▸ Records from a data collection:
-- Opening Marker --
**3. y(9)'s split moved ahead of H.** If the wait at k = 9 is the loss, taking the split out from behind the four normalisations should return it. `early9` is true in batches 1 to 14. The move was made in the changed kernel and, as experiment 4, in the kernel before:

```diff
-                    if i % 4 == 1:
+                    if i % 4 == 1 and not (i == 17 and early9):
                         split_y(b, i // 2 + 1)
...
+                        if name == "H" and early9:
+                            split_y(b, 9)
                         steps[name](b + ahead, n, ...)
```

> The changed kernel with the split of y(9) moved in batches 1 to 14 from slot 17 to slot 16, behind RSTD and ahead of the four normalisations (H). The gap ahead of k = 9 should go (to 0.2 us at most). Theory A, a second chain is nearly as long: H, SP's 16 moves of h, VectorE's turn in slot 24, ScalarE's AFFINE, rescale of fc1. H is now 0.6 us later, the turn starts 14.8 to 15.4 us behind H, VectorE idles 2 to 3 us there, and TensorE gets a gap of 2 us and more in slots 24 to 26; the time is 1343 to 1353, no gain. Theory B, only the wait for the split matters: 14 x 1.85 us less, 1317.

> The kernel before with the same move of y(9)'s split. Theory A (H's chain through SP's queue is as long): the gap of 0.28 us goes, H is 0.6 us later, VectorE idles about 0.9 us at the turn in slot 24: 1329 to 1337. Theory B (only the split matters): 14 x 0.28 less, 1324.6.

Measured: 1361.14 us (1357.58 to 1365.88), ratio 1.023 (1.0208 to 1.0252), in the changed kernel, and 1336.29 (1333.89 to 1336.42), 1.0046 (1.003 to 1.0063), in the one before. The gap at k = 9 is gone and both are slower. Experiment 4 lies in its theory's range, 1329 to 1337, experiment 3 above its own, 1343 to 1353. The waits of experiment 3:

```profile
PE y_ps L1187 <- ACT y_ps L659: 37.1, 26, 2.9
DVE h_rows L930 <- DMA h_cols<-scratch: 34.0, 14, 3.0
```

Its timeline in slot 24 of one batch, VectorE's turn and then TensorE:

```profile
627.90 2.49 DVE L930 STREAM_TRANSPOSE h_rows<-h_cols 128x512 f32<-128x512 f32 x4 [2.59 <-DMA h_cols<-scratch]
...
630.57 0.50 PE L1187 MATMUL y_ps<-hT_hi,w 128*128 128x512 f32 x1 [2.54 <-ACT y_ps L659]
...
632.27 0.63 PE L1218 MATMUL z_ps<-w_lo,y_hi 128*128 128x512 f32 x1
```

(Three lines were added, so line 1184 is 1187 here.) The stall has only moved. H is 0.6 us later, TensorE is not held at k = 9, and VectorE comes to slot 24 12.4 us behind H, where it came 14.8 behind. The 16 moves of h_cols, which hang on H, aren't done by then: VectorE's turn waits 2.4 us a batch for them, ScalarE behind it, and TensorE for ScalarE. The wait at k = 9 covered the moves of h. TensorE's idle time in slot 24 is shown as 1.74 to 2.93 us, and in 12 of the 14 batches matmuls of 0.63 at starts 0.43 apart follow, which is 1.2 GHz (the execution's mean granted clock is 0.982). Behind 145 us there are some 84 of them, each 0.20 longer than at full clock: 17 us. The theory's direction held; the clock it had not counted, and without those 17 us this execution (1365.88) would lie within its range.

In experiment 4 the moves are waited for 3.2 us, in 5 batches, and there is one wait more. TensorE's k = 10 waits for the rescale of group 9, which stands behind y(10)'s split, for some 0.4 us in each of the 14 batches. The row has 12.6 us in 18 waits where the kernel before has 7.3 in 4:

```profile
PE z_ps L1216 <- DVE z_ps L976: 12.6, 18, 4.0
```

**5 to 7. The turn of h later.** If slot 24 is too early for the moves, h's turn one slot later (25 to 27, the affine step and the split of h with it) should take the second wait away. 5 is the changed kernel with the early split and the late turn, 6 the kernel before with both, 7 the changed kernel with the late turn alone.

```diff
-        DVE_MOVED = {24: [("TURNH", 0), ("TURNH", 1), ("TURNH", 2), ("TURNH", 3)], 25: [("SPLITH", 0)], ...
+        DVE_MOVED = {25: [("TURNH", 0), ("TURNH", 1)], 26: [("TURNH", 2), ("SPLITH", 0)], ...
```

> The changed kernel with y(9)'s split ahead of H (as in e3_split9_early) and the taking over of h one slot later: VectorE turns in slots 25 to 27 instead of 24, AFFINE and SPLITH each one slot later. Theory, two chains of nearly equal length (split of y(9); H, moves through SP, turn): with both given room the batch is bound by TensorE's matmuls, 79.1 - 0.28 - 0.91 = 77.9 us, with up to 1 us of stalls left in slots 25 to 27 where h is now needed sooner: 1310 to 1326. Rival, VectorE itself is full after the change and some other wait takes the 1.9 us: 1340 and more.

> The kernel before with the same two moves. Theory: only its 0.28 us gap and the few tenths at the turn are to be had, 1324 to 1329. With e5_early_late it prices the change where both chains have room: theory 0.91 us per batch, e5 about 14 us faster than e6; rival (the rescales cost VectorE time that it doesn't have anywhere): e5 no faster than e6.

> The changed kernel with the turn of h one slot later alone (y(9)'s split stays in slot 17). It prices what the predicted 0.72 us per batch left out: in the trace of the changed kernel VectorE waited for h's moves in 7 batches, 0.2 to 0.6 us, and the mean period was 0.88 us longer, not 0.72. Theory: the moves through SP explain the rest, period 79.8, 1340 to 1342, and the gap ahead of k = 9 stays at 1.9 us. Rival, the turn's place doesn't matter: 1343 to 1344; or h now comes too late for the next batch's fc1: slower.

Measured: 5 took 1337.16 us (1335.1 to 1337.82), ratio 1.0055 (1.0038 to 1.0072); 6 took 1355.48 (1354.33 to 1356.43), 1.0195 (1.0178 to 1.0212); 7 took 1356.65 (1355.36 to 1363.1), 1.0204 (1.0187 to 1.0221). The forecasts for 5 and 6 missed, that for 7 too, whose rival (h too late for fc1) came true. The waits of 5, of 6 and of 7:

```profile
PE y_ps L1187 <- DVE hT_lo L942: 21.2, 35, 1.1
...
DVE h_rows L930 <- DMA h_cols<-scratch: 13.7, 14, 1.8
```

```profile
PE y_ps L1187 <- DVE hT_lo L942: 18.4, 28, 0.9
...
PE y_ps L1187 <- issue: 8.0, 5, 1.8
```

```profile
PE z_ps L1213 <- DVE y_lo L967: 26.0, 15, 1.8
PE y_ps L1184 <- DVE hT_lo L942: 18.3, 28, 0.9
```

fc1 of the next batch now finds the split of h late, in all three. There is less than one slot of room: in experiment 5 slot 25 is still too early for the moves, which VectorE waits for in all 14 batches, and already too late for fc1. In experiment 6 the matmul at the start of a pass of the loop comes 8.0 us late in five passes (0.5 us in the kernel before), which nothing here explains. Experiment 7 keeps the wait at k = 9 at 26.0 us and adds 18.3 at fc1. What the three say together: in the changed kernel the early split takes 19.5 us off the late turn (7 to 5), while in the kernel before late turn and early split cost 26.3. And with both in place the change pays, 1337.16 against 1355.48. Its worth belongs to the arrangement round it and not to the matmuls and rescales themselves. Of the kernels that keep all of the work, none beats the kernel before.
-- Closing Marker --
▸ Goal of the exercise:
In the lines above, locate the string "scratch". Copy every line where it occurs.

▸ Task result:
DVE h_rows L930 <- DMA h_cols<-scratch: 34.0, 14, 3.0
627.90 2.49 DVE L930 STREAM_TRANSPOSE h_rows<-h_cols 128x512 f32<-128x512 f32 x4 [2.59 <-DMA h_cols<-scratch]
DVE h_rows L930 <- DMA h_cols<-scratch: 13.7, 14, 1.8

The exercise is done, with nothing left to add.